Sami is from Cincinnati, Ohio and has loved seeing how CRF’s™ mission has inspired others to care about our oceans. Over the past eight months, she has enjoyed participating in outreach events, improving her scientific diving skills, and gaining confidence working on boats. This summer, Sami is excited to lead new interns in and out of the water and gain more knowledge about restoration efforts at CRF™. Sami will be working to build a permitting and restoration goals tracker to help paint the big picture of CRFs ever expanding restoration plans.

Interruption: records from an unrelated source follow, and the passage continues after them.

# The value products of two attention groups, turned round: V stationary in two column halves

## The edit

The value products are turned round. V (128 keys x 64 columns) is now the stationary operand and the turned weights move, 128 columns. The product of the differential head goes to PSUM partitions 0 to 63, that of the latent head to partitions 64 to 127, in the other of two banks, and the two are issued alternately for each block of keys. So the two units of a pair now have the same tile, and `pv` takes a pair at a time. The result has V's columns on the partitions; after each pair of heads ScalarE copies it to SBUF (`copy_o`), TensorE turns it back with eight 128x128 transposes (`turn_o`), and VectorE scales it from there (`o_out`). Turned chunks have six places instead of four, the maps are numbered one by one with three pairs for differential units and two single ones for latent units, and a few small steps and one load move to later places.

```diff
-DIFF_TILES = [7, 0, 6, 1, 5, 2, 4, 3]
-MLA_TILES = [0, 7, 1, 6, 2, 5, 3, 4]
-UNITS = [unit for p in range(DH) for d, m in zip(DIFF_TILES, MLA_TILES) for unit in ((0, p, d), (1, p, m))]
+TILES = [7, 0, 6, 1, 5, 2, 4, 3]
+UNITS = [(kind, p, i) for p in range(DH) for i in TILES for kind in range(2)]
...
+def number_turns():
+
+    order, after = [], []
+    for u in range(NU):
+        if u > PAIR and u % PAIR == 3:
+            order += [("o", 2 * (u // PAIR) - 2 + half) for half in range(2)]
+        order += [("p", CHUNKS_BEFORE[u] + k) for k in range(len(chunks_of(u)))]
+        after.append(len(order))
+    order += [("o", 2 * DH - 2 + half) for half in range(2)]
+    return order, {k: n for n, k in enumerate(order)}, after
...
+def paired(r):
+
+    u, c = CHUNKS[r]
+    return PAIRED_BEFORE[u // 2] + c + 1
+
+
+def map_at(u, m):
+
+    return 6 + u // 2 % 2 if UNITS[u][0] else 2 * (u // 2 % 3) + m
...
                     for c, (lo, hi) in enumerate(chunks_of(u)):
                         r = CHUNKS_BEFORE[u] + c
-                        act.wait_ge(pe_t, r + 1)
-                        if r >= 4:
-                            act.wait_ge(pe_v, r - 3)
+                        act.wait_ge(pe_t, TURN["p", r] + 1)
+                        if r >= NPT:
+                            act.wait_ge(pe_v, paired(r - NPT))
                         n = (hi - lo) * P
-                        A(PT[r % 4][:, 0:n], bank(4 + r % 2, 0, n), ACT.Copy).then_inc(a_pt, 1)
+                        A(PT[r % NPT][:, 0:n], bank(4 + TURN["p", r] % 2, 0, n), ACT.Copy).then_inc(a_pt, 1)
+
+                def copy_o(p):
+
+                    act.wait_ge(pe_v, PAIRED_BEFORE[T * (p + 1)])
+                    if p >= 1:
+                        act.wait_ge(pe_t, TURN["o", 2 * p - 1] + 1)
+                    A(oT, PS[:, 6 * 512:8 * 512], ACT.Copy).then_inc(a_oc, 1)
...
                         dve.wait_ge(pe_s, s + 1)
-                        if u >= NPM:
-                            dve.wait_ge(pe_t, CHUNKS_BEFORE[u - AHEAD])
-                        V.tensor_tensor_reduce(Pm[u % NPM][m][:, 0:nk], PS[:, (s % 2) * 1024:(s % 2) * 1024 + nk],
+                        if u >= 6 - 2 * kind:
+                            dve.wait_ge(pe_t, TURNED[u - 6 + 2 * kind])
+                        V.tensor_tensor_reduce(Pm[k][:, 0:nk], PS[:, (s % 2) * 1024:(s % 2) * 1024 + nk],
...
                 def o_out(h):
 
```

Coral Chronicles Editorial Intern
Tessa Markham is a recent graduate of Skidmore College, with a BA in English and Environmental Studies. She grew up in Wilton, in southwestern Connecticut, but spent her summers growing up either hiking and camping in the woods or swimming and sailing on the water. She has always been passionate about climate change and conservation. Diving for the first time in 2014 while taking a marine conservation course in the Caribbean leeward islands, she quickly amassed dives and got her PADI Instructor certification just three years later. Just after completing her instructor training, she spent nearly a month on the Yucatan
Peninsula conducting research on their reefs, looking at the ratio of soft versus stony coral death. She later channeled her distress at the degradation of the reefs to write a short story about coral bleaching, which was published in Volume 5 of the Oakland Arts Review in 2020. Her capstone thesis built on this theme and she wrote a collection of four creative short stories that detail and exemplify climate change-induced environmental damage through a narrative lens. She aims to combine her degrees and experiences to make a career in science communications, making research and conservation accessible to everybody.